Il pane si serve in tavola all'ultimo momento e, anche se non è una regola rigida, il cestino del pane non dovrebbe stare sulla tovaglia, ma dovrebbe essere passato di volta in volta da chi si occupa di servire il cibo in tavola. L'ideale sarebbe disporre due fette di pane a sinistra di ciascun piatto.
Nell'ultima cena viene spezzato e dato ai discepoli; lo spezza il figlio di Dio in rappresentanza dell'umanità intera e lo fa con le mani. Per questo, a tavola, secondo il galateo, il pane va spezzato solo ed esclusivamente con le mani e non tagliato con il coltello.
Se si tratta di una cena importante, quando apparecchiate la vostra tavola, disponete a sinistra, sopra le forchette, un piccolo piattino, d'argento o di porcellana, in cui disporrete, con una pinza, dei piccoli panini. Questo piattino va lasciato a tavola, fino al momento in cui servirete il dolce.
Va messo a sinistra di ogni posto tavola, in alto, sopra lo spazio delineato dalle forchette. Il pane si spezza sopra il piattino per non fare briciole sulla tovaglia.
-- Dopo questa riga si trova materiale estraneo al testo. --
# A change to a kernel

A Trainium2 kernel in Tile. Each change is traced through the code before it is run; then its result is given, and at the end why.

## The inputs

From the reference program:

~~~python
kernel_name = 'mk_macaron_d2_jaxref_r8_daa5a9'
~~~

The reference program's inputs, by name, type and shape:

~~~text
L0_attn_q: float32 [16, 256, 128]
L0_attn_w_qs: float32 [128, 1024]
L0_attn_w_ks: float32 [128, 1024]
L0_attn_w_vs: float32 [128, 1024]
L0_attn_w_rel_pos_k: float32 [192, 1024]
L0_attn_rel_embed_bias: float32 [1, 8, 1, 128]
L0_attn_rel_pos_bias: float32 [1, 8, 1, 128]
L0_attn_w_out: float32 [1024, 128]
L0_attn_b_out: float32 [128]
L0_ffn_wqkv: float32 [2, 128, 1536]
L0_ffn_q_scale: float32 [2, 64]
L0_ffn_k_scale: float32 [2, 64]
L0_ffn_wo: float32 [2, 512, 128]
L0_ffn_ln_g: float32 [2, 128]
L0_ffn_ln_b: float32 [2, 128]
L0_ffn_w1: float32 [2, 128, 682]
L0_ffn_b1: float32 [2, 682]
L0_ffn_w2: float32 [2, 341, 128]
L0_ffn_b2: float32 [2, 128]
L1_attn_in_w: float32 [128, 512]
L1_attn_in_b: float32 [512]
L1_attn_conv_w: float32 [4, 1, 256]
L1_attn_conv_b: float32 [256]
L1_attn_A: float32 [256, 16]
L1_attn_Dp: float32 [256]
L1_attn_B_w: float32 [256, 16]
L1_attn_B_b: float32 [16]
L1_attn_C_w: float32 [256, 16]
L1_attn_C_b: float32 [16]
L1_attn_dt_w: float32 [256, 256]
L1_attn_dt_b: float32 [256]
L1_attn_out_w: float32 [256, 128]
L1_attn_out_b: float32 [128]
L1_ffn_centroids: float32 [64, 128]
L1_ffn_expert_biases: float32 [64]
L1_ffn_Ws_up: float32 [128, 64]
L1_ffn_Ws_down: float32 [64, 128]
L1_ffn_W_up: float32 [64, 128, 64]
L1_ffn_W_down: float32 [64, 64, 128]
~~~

Se non c'è il piattino, il pane si appoggia nella stessa posizione, sulla tovaglia.
Perché non si deve mettere il pane capovolto a tavola?
In realtà, una prima spiegazione sulla superstizione del pane capovolto affonda le radici nella religione cristiana, com'è facile intuire: per i cattolici, in particolare, il pane è il “corpo di Cristo”, e posizionare al contrario questo alimento rappresenta quasi una bestemmia, equivalente al mettere Gesù a faccia in ...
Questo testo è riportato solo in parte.